My Kingdom for a Nose
Mini Teaser: Is there anything the United States can learn from this ancient, sordid affair that put an empire on the path to destruction?
[amazon 030016534X full] Adrian Goldsworthy, Antony and Cleopatra (New Haven, CT: Yale University Press, 2010), 480 pp., $35.00.
CLEOPATRA VII—“the Female Horus,” “the Great One,” “the Mistress of Perfection,” “the New Isis,” “Father-Loving Goddess” (to give her at least some of her proper titles)—was Egypt’s queen. Cleopatra was not, however, an Egyptian, and she had no direct historical association with the Egypt of the pharaohs. In fact, she lived far closer in time to us than she did to the builders of the great pyramids. She was Greek, the last—as it turned out—of a line of monarchs descended from one of Alexander the Great’s most trusted generals, Ptolemy I, who after Alexander’s death moved to Babylon, invaded Egypt and appointed himself pharaoh in 305 BCE. The Ptolemies venerated Egyptian gods (many of whom, however, also existed in Greek mythology) and performed the religious rituals of the pharaohs who came before them.

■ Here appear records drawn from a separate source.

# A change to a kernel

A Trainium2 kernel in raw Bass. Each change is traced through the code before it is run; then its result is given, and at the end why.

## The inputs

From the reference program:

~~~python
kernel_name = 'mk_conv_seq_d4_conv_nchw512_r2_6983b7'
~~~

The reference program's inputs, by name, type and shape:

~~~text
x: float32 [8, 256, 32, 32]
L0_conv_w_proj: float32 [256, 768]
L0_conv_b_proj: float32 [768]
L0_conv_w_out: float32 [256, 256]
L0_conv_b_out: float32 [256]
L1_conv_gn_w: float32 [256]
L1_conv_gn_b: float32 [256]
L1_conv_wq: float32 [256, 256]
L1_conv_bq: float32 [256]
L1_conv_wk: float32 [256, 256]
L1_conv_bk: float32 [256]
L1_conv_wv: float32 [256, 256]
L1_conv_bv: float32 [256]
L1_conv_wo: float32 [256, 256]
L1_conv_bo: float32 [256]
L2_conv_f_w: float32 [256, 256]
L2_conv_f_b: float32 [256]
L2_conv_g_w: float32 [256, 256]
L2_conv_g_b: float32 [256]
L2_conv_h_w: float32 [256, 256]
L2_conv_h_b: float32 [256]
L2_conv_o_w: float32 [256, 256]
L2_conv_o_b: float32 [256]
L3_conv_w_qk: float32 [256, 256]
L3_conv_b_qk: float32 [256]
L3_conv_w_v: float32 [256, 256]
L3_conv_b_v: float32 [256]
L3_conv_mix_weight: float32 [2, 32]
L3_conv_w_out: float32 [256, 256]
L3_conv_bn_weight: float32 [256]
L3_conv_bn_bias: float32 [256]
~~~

They also assumed pharaonic titles. But Cleopatra was the first of her dynasty to be able to speak Egyptian (and if Plutarch, the Greco-Roman biographer whose Life of Antony is almost the only source we have for the story of the two lovers, is to be believed, Mede, Ethiopian, Hebrew, Arabic, Parthian and “Troglodyte”—the language of the peoples of southern Egypt and northern Sudan—were part of her vast lexicon as well).
Still, as Adrian Goldsworthy tartly remarks in his latest offering on the fate of the Roman Empire, Cleopatra was “no more Egyptian culturally or ethnically than most residents of modern-day Arizona are Apaches.” But this is a woman who made her tantalizing way through Caesar and then Antony—all for the sake of a little female ambition to preserve her Egyptian empire. In the span of the eighteen years in which she consumed these lovers, she may well have turned herself into the source of Rome’s collapse centuries later.

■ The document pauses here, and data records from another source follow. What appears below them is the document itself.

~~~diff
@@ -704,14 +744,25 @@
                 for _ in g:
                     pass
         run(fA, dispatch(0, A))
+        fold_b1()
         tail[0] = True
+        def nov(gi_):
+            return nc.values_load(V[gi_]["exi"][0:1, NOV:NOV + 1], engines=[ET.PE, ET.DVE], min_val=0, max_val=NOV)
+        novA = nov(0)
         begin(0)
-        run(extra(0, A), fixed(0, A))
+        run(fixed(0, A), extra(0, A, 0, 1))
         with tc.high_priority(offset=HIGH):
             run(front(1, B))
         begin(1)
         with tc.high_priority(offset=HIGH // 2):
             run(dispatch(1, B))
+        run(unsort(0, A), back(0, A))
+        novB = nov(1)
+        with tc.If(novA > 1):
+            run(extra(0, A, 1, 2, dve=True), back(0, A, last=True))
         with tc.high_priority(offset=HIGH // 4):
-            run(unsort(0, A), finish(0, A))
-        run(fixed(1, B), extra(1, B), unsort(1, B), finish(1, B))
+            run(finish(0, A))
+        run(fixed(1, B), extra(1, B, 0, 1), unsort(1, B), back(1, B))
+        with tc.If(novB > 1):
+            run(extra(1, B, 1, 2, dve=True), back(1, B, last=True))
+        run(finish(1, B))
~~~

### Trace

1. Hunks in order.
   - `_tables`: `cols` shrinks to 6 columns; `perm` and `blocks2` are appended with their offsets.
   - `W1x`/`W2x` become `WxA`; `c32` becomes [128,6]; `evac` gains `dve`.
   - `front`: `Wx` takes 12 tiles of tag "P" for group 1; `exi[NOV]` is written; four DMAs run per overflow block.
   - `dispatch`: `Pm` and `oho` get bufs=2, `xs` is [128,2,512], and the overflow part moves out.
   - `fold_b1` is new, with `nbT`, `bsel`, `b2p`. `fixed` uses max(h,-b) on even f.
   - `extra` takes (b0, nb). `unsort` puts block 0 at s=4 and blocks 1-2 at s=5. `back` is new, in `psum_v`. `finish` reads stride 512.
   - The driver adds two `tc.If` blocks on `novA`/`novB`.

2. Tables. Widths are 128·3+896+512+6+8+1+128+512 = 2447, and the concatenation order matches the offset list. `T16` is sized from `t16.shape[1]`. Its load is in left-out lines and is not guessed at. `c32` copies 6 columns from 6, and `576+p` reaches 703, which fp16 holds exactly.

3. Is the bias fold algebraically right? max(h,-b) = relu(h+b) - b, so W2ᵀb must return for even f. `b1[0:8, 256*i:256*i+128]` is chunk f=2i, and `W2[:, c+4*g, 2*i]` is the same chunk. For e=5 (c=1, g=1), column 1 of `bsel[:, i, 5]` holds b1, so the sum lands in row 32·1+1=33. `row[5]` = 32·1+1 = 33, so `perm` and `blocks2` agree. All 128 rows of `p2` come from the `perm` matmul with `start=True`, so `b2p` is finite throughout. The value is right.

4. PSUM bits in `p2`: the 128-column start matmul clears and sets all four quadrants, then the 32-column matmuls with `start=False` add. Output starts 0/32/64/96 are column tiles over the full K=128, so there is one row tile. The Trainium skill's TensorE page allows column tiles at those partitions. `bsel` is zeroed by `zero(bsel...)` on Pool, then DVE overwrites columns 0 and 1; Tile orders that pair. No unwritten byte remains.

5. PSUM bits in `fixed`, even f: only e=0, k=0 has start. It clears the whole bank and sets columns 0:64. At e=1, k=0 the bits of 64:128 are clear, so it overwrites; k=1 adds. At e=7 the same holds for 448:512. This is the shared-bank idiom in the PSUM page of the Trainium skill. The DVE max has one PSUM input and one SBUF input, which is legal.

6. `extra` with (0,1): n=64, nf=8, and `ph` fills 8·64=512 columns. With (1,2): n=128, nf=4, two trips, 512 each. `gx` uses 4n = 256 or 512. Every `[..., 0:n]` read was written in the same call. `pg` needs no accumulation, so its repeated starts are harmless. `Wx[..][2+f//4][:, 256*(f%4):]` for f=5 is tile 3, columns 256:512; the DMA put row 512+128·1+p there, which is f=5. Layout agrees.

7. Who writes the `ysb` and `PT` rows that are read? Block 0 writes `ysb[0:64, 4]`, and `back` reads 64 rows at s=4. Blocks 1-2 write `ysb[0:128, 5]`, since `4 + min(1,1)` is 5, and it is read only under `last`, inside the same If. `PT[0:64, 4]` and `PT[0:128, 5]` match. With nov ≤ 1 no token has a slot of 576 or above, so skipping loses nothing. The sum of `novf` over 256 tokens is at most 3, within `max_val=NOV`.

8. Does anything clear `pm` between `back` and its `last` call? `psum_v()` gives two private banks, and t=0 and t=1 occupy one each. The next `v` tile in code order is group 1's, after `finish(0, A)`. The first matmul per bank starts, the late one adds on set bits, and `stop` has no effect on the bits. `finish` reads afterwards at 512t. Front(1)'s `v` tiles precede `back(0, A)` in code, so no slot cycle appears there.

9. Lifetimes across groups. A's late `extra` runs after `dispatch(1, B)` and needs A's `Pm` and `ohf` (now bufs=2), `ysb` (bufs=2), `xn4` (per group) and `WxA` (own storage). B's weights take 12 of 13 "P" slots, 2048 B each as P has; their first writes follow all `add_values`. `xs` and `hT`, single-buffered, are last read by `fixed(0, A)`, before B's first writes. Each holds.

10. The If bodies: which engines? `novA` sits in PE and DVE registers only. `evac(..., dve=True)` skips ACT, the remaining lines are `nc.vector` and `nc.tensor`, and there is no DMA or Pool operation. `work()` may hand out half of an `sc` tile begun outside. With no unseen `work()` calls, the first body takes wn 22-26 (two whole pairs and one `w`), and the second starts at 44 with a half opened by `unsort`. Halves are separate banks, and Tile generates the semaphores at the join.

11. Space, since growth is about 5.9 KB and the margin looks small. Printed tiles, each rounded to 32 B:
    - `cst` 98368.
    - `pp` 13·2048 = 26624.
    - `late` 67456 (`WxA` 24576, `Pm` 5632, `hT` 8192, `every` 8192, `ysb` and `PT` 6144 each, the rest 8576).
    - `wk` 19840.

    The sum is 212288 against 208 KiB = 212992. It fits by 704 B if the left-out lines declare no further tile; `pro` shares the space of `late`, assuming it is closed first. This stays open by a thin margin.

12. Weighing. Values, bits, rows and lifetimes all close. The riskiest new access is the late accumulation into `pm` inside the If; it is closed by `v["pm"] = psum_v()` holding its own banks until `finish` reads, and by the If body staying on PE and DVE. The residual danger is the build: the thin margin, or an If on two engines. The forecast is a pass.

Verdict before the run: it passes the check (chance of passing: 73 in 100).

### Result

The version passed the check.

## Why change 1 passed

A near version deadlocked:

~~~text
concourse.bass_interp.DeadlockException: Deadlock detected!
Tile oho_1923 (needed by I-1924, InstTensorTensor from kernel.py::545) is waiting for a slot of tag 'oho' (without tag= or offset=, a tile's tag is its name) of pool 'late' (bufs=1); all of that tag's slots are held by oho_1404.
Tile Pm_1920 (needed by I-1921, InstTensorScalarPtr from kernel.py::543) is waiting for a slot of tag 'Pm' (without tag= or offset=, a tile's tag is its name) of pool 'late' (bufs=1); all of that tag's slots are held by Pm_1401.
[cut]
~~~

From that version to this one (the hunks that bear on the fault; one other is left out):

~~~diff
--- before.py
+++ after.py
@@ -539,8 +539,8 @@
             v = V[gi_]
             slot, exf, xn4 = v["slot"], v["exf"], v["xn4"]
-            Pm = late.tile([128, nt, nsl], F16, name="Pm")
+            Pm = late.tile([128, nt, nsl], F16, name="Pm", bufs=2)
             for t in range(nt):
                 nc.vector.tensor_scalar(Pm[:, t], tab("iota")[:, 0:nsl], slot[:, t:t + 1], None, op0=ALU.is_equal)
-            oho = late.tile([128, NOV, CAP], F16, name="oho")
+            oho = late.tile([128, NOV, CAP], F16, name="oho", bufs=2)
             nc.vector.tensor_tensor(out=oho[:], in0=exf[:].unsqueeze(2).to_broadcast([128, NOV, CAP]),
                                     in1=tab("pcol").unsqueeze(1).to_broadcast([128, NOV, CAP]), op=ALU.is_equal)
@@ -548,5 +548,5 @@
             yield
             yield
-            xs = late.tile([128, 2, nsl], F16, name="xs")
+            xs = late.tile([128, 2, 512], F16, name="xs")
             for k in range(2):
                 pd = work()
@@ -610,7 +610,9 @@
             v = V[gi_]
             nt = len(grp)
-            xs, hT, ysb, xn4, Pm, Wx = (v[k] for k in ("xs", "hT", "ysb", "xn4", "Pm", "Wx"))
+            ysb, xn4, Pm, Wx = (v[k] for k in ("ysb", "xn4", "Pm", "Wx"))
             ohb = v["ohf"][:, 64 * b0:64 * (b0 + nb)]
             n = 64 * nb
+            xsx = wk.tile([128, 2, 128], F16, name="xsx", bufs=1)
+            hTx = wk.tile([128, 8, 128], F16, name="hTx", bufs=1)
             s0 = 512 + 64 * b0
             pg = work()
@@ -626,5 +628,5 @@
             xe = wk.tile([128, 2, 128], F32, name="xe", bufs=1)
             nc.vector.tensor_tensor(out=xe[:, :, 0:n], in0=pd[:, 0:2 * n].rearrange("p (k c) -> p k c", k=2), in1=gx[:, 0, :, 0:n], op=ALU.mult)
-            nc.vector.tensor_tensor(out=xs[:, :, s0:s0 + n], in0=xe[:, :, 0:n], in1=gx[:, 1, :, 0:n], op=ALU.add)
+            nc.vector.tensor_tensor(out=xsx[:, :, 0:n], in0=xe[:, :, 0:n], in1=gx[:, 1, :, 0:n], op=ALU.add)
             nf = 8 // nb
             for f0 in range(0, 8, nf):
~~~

IT ALL started with Caesar’s arrival in Alexandria sometime in 48 BCE in search of financial support—and with an eye toward putting an end to the struggle for succession between Cleopatra and her brother Ptolemy XIII (to Caesar’s advantage one way or another). Cleopatra, so legend and Plutarch have it, was smuggled into Caesar’s palace in Alexandria wrapped in a carpet. The story is probably apocryphal and the carpet more likely to have been a laundry bag. But no matter how she succeeded in gaining access to Caesar, she seems to have immediately persuaded him both to become her lover (Goldsworthy speculates, on what evidence he does not say, that “it is more than likely that Cleopatra was a virgin” at the time) and—which may have required rather more effort—to support her cause. Within the year, Ptolemy had been drowned in the Nile, his army had been destroyed and Cleopatra had been confirmed as queen.
For months after her triumph, she dallied with Caesar very much as she would later dally with Antony. The now-weary fifty-two-year-old, who had been campaigning almost without interruption for a decade, could finally relax, explains Goldsworthy in a rare moment of romantic whimsy, in “the company of his clever, exciting and beautiful young lover, helping him to forget his age and his cares.”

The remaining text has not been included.